In the meantime, we’ll see each other on the computer and pretend to be like brothers. Now that your CO has given his stamp of approval, we’ll text or ‘tweet’ (thanks, Benny) and we’ll talk in code like we’ve been doing, and you need to know that you are still loved. And you need to hold it close to your heart. There’s a reason you didn’t try to back out of your signature on the recruitment papers, and there’s a reason I didn’t try to make you. We need to hold to 148

that—it’s who we are and it’s one of the reasons I think we can love each other through anything. I know you’re homesick, Crick, because it doesn’t feel like home without you. Let’s just hold on so you can come back home in peace.

(And, as off-topic as it may seem, I need to add that if you’re anything like me, you are hornier than a goat in the springtime. Just sayin’, in case you were worried about that end of things—don’t.)

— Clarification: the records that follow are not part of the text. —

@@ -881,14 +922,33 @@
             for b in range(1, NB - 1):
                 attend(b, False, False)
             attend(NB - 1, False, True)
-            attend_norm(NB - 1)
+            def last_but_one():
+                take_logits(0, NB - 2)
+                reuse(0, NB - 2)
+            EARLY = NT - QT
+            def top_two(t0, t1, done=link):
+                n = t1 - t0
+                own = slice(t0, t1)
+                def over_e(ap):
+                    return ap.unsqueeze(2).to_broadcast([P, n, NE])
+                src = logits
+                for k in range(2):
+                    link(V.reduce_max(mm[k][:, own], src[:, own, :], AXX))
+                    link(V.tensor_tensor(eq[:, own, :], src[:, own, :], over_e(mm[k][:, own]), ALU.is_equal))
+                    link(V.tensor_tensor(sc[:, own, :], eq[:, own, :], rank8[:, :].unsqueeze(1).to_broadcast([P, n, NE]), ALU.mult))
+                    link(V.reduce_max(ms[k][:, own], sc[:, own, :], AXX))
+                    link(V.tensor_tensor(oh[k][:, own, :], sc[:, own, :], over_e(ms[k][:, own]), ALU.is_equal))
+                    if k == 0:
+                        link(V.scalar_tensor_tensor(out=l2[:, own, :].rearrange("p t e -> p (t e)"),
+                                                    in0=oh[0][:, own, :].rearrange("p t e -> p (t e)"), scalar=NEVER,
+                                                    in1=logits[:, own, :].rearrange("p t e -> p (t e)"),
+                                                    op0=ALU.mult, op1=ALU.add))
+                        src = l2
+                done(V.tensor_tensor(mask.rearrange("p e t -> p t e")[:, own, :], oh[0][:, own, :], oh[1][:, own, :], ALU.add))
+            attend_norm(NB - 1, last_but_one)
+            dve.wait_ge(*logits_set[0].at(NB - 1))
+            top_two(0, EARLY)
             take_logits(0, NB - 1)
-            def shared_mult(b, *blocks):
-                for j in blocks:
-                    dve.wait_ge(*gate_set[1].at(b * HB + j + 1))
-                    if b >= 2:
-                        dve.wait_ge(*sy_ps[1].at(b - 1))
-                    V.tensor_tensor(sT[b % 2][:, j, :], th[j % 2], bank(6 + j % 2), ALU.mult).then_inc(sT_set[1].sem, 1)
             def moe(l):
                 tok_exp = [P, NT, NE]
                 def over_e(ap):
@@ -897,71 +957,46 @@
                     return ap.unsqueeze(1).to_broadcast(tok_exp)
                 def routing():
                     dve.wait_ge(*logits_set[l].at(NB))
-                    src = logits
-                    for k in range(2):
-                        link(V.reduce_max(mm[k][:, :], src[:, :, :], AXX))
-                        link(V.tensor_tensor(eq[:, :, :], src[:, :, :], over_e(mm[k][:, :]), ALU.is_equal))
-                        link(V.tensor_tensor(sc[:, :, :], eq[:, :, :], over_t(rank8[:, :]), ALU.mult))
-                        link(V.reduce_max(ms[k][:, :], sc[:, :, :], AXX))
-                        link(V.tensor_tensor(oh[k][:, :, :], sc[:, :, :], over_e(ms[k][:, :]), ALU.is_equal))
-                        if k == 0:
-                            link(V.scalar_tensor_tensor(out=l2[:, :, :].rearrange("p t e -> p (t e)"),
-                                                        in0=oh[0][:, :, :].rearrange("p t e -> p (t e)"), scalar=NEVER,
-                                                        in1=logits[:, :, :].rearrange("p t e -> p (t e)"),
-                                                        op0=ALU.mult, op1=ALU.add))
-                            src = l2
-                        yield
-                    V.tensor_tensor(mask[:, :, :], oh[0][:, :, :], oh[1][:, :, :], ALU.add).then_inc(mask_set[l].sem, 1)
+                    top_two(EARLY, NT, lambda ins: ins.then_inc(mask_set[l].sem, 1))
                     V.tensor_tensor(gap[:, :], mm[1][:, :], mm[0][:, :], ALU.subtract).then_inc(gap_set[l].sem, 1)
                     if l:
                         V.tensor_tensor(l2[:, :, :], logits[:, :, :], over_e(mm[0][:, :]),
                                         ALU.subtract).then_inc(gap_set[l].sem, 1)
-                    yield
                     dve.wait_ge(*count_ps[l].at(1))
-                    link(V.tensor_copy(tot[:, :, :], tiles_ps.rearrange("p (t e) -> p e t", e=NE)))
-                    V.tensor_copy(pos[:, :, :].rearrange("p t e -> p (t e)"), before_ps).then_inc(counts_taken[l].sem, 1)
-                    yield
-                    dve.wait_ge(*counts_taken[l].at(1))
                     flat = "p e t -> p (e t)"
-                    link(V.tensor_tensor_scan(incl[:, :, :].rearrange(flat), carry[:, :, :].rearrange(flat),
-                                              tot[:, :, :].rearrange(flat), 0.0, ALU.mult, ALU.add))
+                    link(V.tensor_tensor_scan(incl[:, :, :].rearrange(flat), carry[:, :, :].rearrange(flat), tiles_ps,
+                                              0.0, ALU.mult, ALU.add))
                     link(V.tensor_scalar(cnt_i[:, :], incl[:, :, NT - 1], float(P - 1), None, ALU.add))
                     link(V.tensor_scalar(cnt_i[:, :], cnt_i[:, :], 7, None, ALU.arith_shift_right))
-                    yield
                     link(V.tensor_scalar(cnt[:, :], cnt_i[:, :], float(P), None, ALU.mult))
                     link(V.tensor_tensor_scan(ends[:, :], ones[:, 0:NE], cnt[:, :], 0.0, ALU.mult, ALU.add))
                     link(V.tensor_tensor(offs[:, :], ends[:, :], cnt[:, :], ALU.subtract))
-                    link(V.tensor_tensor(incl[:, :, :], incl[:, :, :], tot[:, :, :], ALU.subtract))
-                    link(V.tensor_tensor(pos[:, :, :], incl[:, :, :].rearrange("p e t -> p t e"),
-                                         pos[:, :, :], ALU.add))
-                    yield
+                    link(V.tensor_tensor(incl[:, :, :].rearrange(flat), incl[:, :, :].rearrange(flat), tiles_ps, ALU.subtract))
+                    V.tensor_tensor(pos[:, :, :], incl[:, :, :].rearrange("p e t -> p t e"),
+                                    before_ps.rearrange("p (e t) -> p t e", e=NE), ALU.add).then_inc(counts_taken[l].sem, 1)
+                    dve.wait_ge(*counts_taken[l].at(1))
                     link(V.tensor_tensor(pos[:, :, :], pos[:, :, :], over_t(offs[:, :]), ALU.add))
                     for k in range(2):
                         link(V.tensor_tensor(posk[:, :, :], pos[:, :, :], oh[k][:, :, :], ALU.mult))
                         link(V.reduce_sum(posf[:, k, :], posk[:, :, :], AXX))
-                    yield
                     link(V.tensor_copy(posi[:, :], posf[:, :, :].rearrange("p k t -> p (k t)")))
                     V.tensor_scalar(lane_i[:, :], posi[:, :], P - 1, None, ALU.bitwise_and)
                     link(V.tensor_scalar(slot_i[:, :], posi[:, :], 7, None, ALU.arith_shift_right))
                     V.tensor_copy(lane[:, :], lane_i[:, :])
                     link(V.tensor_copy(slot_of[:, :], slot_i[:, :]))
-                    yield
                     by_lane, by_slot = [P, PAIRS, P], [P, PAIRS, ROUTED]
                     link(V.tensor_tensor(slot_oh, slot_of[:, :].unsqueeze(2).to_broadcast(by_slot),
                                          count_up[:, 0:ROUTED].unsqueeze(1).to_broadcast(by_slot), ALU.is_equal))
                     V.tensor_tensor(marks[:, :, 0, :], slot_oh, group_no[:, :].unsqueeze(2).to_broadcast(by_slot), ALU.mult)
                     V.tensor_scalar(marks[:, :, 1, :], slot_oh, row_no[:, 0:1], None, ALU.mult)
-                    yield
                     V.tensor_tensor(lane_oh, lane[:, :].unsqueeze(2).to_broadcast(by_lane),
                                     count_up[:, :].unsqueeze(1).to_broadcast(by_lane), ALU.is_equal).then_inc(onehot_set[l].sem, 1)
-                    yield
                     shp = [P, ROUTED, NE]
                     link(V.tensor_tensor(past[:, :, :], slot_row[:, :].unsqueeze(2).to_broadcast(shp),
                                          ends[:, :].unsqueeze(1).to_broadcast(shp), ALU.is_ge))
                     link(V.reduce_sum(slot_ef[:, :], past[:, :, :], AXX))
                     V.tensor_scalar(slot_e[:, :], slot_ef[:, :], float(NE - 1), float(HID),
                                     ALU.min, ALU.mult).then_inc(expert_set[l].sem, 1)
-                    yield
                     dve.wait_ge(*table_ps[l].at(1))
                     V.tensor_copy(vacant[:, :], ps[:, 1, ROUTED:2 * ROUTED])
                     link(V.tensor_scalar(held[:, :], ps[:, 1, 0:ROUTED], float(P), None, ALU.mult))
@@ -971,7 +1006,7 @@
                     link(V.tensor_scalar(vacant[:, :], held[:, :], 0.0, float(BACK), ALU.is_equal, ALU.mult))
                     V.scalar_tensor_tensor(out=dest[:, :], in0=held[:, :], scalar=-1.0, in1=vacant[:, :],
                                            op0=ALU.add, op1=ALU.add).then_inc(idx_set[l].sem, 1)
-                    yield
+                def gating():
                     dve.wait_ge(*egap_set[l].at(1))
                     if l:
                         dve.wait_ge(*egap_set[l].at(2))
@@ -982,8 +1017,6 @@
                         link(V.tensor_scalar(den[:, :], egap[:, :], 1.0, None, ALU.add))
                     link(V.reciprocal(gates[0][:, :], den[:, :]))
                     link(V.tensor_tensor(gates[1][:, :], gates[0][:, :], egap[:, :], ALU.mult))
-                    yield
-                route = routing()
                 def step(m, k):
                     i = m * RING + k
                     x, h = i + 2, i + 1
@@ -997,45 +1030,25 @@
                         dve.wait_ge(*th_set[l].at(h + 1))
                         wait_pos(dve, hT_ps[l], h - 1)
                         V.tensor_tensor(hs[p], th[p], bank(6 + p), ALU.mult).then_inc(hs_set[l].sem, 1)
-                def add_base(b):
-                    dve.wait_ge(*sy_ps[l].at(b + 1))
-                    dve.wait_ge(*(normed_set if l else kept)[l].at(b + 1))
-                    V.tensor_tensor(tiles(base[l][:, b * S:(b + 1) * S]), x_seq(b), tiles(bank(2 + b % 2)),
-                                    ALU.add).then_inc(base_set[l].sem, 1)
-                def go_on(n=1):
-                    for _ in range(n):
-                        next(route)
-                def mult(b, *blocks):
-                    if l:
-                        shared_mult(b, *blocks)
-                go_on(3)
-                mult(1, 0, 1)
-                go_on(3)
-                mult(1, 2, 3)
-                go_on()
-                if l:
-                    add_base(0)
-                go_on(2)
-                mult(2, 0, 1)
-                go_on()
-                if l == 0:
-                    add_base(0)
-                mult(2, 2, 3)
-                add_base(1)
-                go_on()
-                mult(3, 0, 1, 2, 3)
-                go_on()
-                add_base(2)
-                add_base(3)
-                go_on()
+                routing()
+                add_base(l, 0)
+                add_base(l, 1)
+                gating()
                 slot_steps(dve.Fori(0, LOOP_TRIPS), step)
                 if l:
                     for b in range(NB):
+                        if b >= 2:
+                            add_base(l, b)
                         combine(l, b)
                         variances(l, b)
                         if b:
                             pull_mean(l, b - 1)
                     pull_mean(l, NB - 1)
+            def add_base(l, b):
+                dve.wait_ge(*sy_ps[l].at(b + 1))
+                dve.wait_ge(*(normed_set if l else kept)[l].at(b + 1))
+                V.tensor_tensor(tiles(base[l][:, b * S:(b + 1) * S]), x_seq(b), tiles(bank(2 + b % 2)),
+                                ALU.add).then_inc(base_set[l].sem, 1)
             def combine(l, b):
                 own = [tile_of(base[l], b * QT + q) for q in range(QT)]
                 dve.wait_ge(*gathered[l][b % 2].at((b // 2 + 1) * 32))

Remember that song at Jon and Amy’s wedding?

I need you, like I want you. Always and forever. I want you like I love you. Always and forever.

Consider that a promise.

Deacon

A Mistake in the Night

CRICK memorized that letter. Then he pilfered from the supply closet and laminated the pages in layers of clear tape, folded it up, and added it to the pictures of Deacon in his wallet. If someone wanted to steal his shit and out him to the U.S. fucking Army, let them. Let them explain why stealing his wallet was better and more honorable than what Deacon had written.

Crick was all ears.

He had his wallet in his pocket like a talisman when he stood in front of the computer and wondered what Deacon would see.

“Jesus, Crick—your chest is like three-feet wide!” Deacon’s surprise was obvious—Crick hoped his delight was only there for Crick himself to see.

“Yeah, big brother,” Benny chimed in—what color was her hair, anyway? Damned bright was what it was! “You’re looking pretty yummy over there.”

Crick laughed at Deacon’s look of disgust. “Ewww, Shorty. Just, ewww.”

“My God, Benny—your hair’s probably visible from space,” Crick said, laughing. They were cute together, in a big brother-little sister sort of way. Crick’s chest was suddenly open and happy, when he’d sworn the tightness would strangle him through the whole conversation.

“And if you can’t see my hair, you can probably see my stomach,” Benny told him, embarrassment clear on her rounding face. She turned 150

sideways in a form-fitting pink-and-black striped knit shirt and showed off the burgeoning life inside.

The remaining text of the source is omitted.